THE PROBLEM: Find every line of the records that has "flat" and return it.
-------- DATA FOR THE TASK --------
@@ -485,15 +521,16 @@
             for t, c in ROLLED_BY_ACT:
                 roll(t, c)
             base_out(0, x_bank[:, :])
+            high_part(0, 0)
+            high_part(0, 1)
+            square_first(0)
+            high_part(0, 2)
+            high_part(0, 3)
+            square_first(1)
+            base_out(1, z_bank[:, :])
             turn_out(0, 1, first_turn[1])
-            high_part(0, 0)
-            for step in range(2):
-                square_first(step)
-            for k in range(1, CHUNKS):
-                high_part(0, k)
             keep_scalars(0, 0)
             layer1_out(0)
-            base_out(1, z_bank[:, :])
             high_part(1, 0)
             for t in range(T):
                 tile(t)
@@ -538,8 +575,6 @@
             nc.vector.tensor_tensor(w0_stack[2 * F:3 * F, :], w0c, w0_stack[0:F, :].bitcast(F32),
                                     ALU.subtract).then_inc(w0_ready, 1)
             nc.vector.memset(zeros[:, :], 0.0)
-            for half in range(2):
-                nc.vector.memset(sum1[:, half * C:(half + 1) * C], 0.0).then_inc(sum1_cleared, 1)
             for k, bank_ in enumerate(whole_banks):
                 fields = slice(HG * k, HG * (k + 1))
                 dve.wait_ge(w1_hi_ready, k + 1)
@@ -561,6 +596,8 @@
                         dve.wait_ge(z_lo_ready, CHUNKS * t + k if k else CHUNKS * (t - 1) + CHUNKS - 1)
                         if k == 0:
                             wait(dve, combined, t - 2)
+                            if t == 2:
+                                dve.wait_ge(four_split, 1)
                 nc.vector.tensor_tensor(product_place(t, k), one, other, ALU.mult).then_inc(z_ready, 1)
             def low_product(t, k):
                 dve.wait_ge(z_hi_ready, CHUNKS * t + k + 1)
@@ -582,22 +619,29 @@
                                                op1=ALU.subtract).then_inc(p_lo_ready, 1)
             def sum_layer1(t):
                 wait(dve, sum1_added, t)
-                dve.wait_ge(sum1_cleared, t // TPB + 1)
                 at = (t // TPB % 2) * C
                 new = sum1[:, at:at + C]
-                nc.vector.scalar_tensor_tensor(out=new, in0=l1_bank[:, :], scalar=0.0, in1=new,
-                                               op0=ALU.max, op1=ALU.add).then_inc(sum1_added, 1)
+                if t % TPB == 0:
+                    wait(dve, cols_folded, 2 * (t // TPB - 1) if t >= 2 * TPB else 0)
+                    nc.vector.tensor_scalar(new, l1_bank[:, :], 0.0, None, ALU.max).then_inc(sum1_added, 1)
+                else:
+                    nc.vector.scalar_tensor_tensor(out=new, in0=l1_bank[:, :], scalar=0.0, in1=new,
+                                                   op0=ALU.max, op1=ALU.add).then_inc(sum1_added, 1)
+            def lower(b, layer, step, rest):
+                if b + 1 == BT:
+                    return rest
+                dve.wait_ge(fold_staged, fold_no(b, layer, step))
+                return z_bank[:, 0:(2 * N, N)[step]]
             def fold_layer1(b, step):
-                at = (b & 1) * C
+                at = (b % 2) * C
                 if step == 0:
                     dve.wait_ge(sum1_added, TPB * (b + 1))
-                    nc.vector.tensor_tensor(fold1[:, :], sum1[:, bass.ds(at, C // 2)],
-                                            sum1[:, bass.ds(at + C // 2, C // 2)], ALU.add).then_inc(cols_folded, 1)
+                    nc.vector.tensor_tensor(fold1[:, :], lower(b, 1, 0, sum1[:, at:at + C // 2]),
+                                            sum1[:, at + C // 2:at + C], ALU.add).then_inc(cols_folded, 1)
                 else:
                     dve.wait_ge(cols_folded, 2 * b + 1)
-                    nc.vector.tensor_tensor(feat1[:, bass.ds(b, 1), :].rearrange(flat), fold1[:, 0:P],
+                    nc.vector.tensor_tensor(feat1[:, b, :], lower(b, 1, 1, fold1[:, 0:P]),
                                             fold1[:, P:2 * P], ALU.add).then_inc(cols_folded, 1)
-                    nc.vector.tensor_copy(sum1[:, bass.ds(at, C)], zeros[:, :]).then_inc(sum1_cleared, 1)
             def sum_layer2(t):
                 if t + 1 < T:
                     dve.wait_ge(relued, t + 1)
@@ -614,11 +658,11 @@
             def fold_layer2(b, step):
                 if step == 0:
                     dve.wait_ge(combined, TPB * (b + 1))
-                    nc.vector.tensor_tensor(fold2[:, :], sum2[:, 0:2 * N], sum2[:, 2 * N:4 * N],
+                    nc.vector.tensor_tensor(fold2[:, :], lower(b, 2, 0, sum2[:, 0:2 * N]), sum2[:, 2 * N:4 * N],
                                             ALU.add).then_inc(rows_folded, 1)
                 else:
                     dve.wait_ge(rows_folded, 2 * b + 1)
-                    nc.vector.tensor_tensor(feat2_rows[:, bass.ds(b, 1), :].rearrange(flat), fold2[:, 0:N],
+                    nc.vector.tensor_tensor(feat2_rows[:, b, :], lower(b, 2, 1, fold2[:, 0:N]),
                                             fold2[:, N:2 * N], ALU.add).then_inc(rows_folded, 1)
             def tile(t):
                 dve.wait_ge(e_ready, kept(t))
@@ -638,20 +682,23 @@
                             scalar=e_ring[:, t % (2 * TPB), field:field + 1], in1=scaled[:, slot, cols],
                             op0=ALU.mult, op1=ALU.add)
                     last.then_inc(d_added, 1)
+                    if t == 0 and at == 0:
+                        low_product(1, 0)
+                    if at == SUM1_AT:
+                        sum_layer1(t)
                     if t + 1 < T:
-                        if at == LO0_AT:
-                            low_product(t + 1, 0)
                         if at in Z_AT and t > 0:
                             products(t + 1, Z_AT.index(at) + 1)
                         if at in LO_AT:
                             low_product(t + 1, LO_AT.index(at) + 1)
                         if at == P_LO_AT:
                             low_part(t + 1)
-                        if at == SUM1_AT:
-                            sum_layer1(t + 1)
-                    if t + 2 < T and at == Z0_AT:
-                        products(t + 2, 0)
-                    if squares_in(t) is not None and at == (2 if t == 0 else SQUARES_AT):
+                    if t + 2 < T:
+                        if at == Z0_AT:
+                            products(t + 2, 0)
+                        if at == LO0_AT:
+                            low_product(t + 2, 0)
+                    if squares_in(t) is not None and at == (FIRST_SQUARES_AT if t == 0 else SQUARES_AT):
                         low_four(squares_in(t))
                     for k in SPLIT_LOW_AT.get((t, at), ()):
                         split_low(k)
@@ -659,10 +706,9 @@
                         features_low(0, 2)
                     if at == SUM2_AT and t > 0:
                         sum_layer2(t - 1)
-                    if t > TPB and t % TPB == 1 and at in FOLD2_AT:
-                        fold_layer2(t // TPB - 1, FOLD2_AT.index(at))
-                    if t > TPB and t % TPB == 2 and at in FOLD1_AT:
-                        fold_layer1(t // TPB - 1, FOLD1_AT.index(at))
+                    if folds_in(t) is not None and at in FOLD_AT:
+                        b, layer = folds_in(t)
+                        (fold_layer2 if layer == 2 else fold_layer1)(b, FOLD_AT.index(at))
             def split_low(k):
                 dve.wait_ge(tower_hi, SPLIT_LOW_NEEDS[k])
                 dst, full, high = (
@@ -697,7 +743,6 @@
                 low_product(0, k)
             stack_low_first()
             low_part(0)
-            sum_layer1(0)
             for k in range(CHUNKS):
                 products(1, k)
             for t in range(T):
--------
ANSWER AREA:
-                    nc.vector.tensor_tensor(feat1[:, bass.ds(b, 1), :].rearrange(flat), fold1[:, 0:P],
-                    nc.vector.tensor_tensor(feat2_rows[:, bass.ds(b, 1), :].rearrange(flat), fold2[:, 0:N],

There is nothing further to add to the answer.